Putting Injustice First: An Alternative Approach to Liberal Pluralism
Social Research, Winter, 1999 by Bernard Yack
Someone less skeptical than Shklar about our cognitive and moral capacities might not see much of a loss in this imposition of order on the irretrievably subjective and contradictory mass of our complaints about injustice. But for her these complaints, irrational and one-sided as they so often are, provide us with a priceless source of moral insight. The self-absorbed and passionate character of our reaction to injustice may blind us to many things. But it opens our eyes to other things that the impartial perspective of the defender of a normal model of justice cannot see. When Shklar puts injustice first, it is to correct what she sees as the arrogance of philosophers and political theorists who mistake their often useful models of social justice for accurate pictures of our moral world. The raw and wildly diverse mix of complaints inspired by our sense of injustice gives us access to parts of that complex world that our most familiar theories of justice, even those that celebrate liberal pluralism, rarely enter. That is why liberal pluralists should be interested in protecting the openness and diversity of our claims about injustice from theoretical demands for consistency and consensus.
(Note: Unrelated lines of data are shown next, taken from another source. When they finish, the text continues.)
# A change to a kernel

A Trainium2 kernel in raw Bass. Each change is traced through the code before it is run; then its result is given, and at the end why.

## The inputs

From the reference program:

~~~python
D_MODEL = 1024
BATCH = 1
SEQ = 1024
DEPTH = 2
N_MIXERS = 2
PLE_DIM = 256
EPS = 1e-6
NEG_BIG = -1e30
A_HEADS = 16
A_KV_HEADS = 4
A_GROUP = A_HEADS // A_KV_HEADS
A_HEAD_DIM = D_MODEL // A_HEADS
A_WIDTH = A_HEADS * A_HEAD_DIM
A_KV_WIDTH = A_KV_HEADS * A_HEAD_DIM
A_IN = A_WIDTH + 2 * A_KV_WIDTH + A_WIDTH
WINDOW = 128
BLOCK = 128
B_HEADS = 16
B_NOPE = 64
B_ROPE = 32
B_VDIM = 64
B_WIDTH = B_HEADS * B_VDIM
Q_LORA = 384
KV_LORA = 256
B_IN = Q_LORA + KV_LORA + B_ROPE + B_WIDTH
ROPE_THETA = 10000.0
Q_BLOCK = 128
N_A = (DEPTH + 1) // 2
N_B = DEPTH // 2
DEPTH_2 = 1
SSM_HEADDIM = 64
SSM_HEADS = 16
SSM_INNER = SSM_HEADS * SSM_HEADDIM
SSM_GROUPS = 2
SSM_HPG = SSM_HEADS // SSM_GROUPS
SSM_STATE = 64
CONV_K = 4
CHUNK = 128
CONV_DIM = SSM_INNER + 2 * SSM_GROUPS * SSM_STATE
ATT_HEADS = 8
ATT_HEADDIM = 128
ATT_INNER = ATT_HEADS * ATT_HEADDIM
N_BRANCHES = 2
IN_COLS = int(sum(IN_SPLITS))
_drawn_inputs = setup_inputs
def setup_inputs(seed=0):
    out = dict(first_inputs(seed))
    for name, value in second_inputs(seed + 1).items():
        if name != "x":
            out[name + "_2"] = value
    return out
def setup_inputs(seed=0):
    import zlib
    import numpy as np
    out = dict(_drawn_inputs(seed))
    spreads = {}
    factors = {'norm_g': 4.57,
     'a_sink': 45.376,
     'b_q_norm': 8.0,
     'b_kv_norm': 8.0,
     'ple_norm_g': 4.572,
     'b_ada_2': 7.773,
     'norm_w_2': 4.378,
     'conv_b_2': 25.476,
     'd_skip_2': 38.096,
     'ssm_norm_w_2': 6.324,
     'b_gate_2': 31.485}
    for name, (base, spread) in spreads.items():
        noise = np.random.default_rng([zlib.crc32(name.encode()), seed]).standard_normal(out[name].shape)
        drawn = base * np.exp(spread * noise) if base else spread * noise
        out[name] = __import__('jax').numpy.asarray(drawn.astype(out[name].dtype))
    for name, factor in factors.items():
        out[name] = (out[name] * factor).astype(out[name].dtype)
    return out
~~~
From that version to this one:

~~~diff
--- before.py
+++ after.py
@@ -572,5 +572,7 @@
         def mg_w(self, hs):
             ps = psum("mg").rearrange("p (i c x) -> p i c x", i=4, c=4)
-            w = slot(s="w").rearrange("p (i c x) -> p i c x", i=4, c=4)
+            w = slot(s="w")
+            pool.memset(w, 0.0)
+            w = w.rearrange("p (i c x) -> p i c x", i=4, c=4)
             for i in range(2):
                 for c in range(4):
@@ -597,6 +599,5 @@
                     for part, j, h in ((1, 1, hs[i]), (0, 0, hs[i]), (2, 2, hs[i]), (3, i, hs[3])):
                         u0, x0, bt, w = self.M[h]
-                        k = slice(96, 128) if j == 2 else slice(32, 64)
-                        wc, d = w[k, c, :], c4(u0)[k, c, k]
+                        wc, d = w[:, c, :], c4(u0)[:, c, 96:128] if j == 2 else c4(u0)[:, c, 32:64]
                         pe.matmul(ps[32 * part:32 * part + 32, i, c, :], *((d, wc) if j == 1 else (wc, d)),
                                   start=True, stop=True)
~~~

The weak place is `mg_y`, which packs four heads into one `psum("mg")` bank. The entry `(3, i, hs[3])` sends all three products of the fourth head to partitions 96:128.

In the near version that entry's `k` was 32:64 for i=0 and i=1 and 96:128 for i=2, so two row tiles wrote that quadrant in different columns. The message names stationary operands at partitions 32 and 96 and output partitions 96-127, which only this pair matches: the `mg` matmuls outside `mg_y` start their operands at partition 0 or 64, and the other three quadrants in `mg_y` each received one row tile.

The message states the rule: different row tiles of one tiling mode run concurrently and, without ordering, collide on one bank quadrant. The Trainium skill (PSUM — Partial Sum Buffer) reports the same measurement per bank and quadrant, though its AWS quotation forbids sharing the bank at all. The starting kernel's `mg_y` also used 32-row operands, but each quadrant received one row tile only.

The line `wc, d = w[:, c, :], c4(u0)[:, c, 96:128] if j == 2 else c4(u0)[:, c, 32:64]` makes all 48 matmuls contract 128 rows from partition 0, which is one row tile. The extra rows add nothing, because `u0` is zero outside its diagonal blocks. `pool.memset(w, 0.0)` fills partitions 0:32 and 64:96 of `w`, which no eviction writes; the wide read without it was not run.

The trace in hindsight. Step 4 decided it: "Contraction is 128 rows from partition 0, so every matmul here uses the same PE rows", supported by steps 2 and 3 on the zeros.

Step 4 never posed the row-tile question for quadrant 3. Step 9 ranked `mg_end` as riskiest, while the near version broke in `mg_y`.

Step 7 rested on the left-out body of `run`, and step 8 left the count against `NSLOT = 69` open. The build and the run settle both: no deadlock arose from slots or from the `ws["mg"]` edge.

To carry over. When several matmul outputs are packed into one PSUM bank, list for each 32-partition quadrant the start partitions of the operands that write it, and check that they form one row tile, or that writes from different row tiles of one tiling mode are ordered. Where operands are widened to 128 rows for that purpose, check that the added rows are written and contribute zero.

Shklar's famously "negative" approach to liberalism thus serves positive as well as negative goals. Rather than just aim at the negation of evils, such as the removal of obstacles to our motion or the prevention of cruel and arbitrary punishments, Shklar tries to promote a fuller and richer understanding of the world we build around our moral and political conceptions. 11 By focussing attention on vices rather than virtues, she seeks to open our eyes to some of the most important features of our moral and political experience, features that less pluralistic approaches to the issue of justice and injustice inevitably obscure from view.
Notes
(1) The approaches described in this sentence refer, respectively, to: John Rawls in A Theory of Justice, Jurgen Habermas, Rawls in Political Liberalism, and Michael Walzer in Spheres of Justice.
(2) I discuss the critical implications of Shklar's arguments for the normal model's conception of justice, as opposed to injustice, in "Injustice and the Victim's Voice." Shklar's reluctance to criticize the normal model's understanding of justice, as opposed to its "complacent view of injustice" reflects her political commitment to the "legalist values that it promotes" (1990: 18). Similar reasoning, I suspect, kept her from pursuing the critical implications of her critique of the normal model for Rawls's theory of justice.
(3) In "Active and Passive Justice" I suggest that there is another form of justice, which I call "active justice" in imitation of Shklar's own distinction between active and passive injustice, that does excite the kind of warmth and passion we ordinarily associate with injustice. But it is far rarer than the "passive" justice, which consists of simply following the standards outlined by a normal model of justice, that Shklar is talking about here.